1. What is sepsis AND how can it lead to multiple organ failure? (2 marks)

Answer 4

• Sepsis is a rare life-threatening condition that can develop rapidly from an infection (1/2 mark).
• When the immune system overacts to an infection this initiates a series of reactions including widespread inflammation (1/2 mark).
• This can cause a significant decrease in blood pressure (1/2 mark) reducing the blood supply to vital organs and starving them of oxygen (1/2) which can lead to multiple organ failure.

Question 5

which type of infection is sepsis caused / triggered by?

Answer 5

Mostly endotoxin*-releasing gram -ve bacteria

*Endotoxins: complex lipopolysaccharides (LPS) which form a part of the outer cell wall of all gram –ve bacteria and are responsible for the organization and stability of the cell wall.

Question 6

what is the major complication of sepsis?

what is septic shock? [1]

Answer 6

•Multisystemic organ failure: Failure of 2 or more vital organ systems

•Septic shock: systemic hypotension and disturbed microcirculation perfusion, and direct tissue toxicity caused by the inflammatory immune response

Question 7

what are risk factors for sepsis? [5]

Answer 7

Extremes of age
frailty
immunocompromised and immunosuppression
recent trauma or surgery
breached skin integrity

Question 8

define gangrene [1]

where does it usually occur [1]

what are the two main types? [2]

Answer 8

• Definition: A clinical condition of ischaemic and necrotic tissue.
• Location: Often circumferential around a digit/extremity.

Types:
•Dry gangrene: Inadequate blood supply resulting in green/purplish/black discolouration, dryness and shrinkage.
E.g. Diabetes mellitus, arteriosclerosis / peripheral artery disease, tobacco smoking, traumatic injury (e.g. burns, penetrating injury), frostbite

•Wet gangrene: Bacterial infection à blistering, discharge, erythematous, foul odour

Question 9

what is initial response to getting cut? [2]

Answer 9

Inflammatory response

•Mast cells release histamine –> Inflammation, Vasodilation and increased capillary permeability to recruit phagocytes (macrophages and neutrophils)–> Redness and swelling

Question 10

what is the innate immunity response after inital response to infection?

Answer 10

1. Phagocytosis by Antigen-Presenting Cells (APCs)
Dendritic cells and macrophages non-specifically phagocytose pathogen, using Pattern Recognition Receptors (PRRs) to recognise Pathogen-Associated Molecular Patterns (PAMPs)

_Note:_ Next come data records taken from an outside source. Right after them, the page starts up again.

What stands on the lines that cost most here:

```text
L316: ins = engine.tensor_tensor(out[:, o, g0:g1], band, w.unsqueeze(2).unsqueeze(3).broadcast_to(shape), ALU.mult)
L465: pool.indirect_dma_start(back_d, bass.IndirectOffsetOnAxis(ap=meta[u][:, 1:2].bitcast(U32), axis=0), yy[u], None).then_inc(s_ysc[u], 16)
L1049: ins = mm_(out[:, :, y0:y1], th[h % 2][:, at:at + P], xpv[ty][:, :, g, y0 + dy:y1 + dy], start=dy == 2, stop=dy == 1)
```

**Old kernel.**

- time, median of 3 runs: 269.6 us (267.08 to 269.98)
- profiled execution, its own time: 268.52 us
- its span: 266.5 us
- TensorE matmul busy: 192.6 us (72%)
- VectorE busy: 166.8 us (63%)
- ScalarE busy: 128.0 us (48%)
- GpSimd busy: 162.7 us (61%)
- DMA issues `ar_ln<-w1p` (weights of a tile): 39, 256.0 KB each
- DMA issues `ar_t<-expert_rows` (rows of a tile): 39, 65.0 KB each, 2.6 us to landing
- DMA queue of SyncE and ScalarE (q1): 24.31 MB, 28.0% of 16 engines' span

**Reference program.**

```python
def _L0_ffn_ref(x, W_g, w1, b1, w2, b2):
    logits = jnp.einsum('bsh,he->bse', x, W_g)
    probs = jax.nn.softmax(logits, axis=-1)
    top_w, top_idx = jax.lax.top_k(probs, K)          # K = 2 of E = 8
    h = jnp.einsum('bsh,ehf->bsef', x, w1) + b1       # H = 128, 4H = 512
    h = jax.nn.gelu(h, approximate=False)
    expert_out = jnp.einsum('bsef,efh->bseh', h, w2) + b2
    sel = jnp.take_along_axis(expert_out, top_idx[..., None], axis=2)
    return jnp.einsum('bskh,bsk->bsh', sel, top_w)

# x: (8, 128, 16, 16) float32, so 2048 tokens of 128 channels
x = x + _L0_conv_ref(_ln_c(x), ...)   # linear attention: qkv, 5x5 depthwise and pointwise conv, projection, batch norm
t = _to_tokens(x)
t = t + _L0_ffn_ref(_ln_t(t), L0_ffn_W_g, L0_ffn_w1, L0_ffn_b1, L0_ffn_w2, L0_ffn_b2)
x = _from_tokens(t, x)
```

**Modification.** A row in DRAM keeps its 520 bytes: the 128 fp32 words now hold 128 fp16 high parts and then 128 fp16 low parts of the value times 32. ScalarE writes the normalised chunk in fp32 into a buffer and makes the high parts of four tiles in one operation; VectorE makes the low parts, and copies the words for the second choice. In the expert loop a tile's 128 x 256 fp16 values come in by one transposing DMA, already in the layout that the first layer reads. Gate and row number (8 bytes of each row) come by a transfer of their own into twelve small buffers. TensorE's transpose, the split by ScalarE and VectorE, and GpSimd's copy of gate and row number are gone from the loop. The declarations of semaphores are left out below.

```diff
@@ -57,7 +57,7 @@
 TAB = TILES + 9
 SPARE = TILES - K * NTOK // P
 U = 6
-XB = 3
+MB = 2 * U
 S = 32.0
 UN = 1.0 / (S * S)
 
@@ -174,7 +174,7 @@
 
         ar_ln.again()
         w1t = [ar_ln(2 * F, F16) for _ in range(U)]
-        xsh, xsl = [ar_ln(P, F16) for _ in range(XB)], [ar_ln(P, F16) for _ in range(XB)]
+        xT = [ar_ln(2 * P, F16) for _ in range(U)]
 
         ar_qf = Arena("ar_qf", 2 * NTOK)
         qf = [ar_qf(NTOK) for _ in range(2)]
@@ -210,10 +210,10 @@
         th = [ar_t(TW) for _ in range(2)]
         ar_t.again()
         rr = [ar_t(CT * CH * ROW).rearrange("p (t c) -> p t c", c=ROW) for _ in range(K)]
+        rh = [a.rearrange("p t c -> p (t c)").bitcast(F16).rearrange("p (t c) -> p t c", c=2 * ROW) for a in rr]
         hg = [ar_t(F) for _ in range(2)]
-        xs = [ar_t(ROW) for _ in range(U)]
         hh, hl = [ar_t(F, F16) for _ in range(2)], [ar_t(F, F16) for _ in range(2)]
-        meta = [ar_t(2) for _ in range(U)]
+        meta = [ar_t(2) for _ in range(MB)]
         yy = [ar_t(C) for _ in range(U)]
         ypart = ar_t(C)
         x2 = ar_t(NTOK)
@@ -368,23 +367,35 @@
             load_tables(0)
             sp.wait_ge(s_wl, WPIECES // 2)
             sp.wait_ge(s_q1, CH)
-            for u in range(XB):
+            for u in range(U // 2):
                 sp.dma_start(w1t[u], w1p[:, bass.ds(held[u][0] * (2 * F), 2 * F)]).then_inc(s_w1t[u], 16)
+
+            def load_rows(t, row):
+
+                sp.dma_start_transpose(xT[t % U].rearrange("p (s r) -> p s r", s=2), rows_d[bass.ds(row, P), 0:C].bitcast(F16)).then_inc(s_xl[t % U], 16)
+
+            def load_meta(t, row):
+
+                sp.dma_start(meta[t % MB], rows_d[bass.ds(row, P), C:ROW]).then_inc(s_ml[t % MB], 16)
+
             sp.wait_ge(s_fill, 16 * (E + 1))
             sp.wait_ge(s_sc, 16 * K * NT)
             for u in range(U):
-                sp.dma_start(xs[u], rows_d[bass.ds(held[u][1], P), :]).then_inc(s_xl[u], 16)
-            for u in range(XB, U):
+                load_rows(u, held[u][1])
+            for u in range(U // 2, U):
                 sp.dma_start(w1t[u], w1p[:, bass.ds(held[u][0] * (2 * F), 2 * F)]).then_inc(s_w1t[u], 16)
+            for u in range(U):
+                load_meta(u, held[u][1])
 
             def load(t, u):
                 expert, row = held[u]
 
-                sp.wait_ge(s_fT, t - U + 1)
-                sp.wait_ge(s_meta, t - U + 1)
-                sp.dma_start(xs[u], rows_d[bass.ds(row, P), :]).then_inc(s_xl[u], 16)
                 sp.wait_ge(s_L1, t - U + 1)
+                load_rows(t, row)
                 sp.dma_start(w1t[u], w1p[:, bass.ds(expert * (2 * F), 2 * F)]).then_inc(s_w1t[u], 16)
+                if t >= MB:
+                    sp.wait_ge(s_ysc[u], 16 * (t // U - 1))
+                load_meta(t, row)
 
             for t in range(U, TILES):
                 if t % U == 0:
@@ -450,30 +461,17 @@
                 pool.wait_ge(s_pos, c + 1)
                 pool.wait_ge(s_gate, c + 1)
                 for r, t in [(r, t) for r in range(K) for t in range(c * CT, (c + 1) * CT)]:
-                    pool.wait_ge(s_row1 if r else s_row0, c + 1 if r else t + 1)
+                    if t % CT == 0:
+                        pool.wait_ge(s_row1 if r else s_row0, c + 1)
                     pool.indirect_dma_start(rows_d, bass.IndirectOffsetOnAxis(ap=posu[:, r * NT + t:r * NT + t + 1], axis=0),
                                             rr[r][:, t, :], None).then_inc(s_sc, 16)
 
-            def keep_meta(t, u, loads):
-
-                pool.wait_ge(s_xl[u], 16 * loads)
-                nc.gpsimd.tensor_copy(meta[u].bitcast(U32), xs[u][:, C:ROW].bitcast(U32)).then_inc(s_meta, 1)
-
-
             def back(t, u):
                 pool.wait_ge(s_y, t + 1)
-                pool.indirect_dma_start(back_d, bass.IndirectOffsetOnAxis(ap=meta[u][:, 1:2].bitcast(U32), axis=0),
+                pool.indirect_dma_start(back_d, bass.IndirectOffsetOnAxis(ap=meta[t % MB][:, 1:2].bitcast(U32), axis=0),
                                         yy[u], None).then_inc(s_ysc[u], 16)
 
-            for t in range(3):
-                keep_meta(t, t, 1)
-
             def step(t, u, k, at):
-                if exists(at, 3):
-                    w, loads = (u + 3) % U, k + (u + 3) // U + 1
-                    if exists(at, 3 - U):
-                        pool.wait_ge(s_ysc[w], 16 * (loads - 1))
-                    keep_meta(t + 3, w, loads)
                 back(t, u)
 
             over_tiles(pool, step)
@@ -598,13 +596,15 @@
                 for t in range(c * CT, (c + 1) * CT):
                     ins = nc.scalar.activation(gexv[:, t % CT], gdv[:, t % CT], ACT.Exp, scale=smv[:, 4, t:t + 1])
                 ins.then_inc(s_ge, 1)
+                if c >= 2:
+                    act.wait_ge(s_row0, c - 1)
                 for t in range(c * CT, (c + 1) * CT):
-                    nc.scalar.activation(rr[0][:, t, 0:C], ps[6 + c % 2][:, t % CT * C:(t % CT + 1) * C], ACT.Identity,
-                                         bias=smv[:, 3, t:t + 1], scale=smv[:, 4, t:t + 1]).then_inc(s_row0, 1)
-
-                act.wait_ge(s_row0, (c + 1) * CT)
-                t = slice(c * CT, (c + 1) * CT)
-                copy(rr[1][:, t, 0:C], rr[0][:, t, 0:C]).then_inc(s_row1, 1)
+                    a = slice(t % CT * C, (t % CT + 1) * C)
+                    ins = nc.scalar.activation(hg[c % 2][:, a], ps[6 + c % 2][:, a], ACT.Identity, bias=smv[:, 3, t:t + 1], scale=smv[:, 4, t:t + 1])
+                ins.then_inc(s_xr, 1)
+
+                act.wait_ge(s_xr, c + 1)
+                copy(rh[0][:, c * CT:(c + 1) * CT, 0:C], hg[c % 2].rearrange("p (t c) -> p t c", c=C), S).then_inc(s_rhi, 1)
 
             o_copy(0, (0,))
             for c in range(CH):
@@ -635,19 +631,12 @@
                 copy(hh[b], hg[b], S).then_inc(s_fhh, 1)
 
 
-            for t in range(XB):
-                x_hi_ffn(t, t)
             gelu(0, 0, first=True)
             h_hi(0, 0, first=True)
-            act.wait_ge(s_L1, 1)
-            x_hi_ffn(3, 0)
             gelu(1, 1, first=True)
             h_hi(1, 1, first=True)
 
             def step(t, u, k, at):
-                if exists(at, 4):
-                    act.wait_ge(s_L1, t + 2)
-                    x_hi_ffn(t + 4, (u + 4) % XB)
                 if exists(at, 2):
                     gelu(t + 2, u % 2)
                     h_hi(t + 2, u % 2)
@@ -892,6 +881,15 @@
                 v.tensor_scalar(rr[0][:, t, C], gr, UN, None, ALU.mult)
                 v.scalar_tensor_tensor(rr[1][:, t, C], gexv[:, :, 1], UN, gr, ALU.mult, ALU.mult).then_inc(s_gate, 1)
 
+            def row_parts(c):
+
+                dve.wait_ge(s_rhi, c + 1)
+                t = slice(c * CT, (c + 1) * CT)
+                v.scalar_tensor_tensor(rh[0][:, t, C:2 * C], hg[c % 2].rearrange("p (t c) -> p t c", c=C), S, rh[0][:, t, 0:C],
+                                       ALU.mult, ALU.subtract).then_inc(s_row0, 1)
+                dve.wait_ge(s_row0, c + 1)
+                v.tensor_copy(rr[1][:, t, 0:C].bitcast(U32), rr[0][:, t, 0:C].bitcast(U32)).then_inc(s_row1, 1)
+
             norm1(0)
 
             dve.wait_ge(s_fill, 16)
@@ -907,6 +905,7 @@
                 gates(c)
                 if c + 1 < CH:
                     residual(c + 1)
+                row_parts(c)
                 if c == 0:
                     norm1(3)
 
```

•E.g. PRRs: TLR-4 (Lipopolysaccharides (LPS) i.e. endotoxins), TLR-5 (Flagellin)

2. Activated APCs go to Lymph node to bind to active T-cells with MHC peptide and co-stimulatory molecules

Question 11

which TLRs are for LPS [1] & flagellin? [1]

Answer 11

•TLR-4 (Lipopolysaccharides (LPS) i.e. endotoxins), TLR-5 (Flagellin)

Question 12

what is adaptive immunity response to infection?

Answer 12

Adaptive immunity (specific)

•B-cells: Use BCR Ig to bind to foreign antigen –> Activation of B-cell –> Differentiate into plasma cells: secrete Ig with specificity of BCR e.g. IgM, G, E, A

•IgM is always the 1st antibody to be made before conversion to IgG!

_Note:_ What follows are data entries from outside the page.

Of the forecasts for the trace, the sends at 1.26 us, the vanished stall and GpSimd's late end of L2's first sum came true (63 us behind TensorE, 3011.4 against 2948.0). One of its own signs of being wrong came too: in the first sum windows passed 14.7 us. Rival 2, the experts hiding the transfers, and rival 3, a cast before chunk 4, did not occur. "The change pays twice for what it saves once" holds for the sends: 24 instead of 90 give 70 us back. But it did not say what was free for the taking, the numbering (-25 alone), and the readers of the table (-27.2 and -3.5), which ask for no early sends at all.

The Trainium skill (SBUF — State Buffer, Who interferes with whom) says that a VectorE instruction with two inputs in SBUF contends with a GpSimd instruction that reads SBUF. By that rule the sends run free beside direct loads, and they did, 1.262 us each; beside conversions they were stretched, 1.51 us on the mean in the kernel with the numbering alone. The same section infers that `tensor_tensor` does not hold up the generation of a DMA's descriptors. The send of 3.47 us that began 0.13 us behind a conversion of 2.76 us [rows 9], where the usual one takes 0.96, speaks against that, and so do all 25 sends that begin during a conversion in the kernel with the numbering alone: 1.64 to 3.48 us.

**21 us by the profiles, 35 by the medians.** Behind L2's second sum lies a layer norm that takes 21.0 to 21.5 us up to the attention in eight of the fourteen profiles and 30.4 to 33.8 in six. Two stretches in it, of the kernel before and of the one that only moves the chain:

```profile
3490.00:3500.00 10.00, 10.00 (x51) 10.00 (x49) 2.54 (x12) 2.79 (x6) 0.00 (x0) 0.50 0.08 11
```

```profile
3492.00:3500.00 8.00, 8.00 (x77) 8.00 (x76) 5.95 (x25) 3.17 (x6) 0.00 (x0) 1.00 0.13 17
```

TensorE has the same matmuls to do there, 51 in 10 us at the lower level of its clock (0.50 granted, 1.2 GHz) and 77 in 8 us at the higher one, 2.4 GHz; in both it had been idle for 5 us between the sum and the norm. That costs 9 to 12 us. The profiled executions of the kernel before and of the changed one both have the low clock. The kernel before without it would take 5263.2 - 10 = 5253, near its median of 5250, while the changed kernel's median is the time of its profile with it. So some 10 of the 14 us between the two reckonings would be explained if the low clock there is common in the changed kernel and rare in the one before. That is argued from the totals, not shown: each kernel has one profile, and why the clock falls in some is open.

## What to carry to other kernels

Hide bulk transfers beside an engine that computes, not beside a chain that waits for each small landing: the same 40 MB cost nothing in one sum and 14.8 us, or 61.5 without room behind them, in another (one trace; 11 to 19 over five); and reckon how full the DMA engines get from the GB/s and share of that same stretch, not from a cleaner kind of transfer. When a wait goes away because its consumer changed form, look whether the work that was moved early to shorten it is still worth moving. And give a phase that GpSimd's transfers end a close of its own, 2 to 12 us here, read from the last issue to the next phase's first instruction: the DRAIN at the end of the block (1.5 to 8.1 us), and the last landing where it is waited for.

•T-cells: Use TCR to bind to antigen on MHC of an APC

•Clonal expansion

Question 13

what causes lymph node swelling? [1]

Answer 13

1.T and B cell expansion causes LN swelling

Question 14

when can primary intention of healing only occur? [2]

Answer 14

when the wound is precise and there is minimal disruption to the local tissue and the epithelial basement membrane, e.g. surgical incisions.

Question 15

what are the key processes of haemostasis? [3]

Answer 15

1. Vasoconstriction to restrict blood flow to wound site
2. Formation of blood clot: Platelets adhere to sub-endothelium of injured site + coagulation cascade to reinforce platelet plug with fibrin mesh.
3. Platelets release growth factors to start healing process.

Question 16

what are the 3 key processes of inflammation? [3]

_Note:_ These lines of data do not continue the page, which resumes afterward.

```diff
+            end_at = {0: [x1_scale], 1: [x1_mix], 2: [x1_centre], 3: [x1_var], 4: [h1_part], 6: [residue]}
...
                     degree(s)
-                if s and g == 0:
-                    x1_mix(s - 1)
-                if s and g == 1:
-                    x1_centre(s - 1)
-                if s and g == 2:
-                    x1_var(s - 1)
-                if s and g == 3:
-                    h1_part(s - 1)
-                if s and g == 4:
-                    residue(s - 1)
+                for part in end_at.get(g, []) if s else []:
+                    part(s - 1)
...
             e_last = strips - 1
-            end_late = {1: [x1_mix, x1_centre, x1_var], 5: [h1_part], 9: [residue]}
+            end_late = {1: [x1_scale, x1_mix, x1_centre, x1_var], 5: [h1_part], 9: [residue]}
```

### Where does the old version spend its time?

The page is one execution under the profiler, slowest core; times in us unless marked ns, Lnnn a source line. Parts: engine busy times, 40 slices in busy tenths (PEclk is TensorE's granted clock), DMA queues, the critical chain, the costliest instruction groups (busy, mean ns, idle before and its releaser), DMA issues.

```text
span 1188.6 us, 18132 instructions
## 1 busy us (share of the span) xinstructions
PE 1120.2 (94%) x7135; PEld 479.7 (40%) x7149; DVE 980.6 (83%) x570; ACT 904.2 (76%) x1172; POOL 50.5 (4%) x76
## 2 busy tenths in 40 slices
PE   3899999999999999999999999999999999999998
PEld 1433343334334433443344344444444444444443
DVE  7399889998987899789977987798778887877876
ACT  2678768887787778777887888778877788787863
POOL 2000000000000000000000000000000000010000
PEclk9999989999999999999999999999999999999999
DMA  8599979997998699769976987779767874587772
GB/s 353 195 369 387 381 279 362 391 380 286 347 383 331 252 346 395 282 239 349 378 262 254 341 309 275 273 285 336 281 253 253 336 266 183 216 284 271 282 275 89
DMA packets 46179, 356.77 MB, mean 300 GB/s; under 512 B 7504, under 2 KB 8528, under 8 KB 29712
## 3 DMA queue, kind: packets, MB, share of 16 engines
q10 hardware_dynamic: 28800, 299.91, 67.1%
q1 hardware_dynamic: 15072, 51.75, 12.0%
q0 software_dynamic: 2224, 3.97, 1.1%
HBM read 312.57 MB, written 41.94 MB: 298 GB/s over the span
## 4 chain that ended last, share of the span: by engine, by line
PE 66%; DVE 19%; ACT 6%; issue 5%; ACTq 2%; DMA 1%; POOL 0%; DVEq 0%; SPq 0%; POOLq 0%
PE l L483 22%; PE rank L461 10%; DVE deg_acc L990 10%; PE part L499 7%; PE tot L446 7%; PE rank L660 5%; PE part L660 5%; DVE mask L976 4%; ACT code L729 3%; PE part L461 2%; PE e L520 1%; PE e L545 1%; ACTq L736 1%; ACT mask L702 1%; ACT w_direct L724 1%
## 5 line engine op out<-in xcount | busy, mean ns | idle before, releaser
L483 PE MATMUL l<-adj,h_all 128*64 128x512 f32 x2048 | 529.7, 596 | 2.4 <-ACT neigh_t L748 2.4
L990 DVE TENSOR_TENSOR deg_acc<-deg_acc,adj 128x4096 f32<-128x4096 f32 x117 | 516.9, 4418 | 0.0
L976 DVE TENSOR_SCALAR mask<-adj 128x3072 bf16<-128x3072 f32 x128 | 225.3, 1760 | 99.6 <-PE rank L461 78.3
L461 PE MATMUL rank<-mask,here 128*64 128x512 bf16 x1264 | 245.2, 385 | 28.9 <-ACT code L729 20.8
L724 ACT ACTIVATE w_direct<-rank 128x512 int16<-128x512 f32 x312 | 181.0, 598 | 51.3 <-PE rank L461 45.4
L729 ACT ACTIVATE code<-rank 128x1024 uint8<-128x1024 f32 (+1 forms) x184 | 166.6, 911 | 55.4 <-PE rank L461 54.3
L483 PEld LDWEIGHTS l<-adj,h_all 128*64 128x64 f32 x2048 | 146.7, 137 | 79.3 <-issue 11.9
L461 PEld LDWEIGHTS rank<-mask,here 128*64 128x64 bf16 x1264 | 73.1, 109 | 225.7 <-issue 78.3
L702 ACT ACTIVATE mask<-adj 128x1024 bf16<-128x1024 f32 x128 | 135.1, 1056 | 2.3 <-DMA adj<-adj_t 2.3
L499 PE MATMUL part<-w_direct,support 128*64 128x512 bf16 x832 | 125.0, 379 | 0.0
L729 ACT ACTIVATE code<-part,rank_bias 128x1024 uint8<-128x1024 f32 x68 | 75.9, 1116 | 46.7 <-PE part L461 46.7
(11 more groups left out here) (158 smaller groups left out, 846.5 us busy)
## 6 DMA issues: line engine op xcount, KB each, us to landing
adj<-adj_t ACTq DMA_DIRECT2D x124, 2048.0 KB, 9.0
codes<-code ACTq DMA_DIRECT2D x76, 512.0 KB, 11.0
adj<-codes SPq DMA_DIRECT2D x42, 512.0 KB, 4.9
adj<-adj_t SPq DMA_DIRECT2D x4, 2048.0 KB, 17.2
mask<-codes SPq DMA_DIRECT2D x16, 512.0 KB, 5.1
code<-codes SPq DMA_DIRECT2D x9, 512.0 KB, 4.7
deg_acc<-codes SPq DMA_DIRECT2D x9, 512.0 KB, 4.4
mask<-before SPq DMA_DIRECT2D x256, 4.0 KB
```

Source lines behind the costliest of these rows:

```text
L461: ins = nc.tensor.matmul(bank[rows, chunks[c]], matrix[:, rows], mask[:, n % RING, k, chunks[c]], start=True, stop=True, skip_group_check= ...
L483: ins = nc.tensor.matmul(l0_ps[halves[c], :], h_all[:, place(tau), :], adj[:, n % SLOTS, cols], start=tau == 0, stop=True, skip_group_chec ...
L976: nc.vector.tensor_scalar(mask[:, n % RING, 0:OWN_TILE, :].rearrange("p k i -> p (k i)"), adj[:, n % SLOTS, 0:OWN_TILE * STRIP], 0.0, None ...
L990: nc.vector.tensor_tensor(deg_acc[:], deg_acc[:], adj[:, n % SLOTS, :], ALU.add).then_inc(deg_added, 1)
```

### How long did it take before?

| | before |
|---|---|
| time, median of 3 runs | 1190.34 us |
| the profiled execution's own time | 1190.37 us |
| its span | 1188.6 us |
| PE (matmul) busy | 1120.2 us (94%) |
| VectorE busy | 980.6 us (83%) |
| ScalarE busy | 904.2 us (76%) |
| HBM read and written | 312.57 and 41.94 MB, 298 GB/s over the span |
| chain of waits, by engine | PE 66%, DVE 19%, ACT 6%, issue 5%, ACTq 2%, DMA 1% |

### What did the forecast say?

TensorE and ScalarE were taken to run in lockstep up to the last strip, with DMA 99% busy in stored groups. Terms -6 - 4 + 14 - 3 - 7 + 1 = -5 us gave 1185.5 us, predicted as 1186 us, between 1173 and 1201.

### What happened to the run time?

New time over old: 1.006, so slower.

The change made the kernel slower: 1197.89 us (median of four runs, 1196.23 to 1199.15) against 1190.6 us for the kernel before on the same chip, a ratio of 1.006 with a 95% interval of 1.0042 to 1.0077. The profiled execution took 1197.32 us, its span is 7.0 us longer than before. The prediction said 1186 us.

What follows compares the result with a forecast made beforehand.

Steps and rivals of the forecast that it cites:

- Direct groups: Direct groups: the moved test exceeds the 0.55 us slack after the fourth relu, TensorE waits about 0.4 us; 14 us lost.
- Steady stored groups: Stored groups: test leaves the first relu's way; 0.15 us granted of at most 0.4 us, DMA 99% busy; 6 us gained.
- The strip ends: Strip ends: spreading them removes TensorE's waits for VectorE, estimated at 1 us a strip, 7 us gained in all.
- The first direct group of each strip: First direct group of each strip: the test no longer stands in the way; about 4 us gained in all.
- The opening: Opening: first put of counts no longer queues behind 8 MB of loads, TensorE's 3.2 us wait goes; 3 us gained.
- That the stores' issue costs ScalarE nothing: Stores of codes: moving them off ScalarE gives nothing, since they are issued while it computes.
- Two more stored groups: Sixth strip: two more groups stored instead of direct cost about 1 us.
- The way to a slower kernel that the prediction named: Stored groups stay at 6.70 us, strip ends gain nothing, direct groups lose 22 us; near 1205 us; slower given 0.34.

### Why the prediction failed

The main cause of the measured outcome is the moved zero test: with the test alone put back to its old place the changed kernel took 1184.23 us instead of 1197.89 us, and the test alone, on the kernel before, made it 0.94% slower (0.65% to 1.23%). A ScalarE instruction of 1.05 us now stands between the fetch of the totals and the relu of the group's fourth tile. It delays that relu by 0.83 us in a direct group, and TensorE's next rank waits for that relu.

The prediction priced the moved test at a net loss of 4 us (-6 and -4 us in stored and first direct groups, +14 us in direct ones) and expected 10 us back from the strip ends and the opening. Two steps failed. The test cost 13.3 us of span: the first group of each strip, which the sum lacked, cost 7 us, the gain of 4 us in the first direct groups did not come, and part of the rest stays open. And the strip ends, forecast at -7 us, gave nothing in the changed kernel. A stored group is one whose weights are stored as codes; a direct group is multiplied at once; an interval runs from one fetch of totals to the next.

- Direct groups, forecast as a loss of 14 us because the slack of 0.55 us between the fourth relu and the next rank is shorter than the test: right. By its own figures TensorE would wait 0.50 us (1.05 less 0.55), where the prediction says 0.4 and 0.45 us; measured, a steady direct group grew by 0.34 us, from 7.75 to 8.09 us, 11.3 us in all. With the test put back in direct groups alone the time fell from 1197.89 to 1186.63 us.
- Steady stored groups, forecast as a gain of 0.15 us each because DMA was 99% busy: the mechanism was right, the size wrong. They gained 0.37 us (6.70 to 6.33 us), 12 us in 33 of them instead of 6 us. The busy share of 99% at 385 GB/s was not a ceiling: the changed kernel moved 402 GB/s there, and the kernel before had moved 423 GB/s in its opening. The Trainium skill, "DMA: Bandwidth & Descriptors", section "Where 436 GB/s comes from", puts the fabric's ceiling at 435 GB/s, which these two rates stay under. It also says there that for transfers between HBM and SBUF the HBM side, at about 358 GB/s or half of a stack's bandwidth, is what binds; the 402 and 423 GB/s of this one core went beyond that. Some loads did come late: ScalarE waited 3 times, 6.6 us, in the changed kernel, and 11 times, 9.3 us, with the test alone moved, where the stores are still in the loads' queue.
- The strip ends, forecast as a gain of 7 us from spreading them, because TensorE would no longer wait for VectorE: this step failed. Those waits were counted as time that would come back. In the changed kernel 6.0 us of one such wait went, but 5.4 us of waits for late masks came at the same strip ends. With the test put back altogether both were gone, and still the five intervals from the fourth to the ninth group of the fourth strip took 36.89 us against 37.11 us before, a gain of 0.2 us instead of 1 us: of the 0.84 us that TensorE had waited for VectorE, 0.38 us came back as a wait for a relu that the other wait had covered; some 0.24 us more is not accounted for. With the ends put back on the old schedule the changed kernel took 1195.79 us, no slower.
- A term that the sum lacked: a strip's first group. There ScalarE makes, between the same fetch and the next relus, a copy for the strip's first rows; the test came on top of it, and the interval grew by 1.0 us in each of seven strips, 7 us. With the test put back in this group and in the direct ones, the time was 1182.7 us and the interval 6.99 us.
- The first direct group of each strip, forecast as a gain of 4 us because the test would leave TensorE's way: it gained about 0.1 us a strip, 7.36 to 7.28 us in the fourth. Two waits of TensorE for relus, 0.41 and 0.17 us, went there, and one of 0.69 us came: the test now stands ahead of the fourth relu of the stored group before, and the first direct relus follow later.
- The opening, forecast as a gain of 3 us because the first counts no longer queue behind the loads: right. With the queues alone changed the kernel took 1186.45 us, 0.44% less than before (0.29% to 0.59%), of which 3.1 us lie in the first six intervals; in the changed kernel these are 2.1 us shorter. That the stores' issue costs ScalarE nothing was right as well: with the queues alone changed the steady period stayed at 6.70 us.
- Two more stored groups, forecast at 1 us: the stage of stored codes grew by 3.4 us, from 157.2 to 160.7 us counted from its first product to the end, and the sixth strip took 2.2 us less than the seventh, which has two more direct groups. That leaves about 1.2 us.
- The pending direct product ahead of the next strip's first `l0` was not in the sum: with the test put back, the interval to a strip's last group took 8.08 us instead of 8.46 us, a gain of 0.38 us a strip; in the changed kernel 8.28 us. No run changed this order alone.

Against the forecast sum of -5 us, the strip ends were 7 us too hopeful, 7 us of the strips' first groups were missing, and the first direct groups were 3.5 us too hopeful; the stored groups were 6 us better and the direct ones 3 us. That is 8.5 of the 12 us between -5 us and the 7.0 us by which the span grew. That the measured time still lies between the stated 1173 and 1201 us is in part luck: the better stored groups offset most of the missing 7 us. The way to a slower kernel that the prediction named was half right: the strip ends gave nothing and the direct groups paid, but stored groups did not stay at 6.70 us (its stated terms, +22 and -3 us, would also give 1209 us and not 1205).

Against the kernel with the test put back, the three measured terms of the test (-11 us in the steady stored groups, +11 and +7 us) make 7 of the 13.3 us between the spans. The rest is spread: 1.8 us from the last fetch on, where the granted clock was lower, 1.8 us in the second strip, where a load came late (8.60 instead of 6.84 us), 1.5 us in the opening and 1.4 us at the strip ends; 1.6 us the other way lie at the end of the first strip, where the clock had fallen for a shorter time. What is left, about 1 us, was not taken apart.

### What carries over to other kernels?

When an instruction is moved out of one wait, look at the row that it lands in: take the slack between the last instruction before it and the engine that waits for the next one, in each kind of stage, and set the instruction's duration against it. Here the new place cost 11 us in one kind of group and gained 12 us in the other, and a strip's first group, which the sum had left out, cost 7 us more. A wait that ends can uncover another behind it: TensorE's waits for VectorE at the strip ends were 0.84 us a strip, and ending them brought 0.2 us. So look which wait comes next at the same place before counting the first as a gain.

which leukocytes are involved? (eartly / late)?

Answer 16

Inflammation (4-6days):

1.Pro-inflammatory cytokines released: Histamine, prostaglandin, prostacyclins, thromboxane, bradykinin, serotonin à Swelling, heat, redness, pain, leaky blood vessels (capillary leakiness) à allows WBC migration

2. Early: Neutrophils release proteases (MMPs) to remove damaged tissue
3. Late: Macrophages phagocytose damaged/dead cells, pathogens and debris

Question 17

what are the 4 key processes of proliferation? [3]

which cells are involved?

Answer 17

proliferation: laying down collagen and ECM; formation of granulation tissue

1.Angiogenesis: Vascular endothelial cells form new blood vessels

2.Deposition of type III collagen (disorganised) and fibronectin by fibroblasts to form ECM —> granulation tissue

3.Epithelialisation: Epithelial cells migrate from wound margins

4.Wound edge contraction (myofibroblasts - modified smooth muscle cells)

Question 18

what are the key stages of remodelling wound?

Answer 18

remodelling: collagen remodeling to increase tensile strength of wound

1.Collagen type III –> I

2. Re-alignment of collagen along tension lines
3. Reabsorption of water to allow denser and cross-linked collagen

Question 19

when would you choose not to use primary intention to conduct wound healing? [3]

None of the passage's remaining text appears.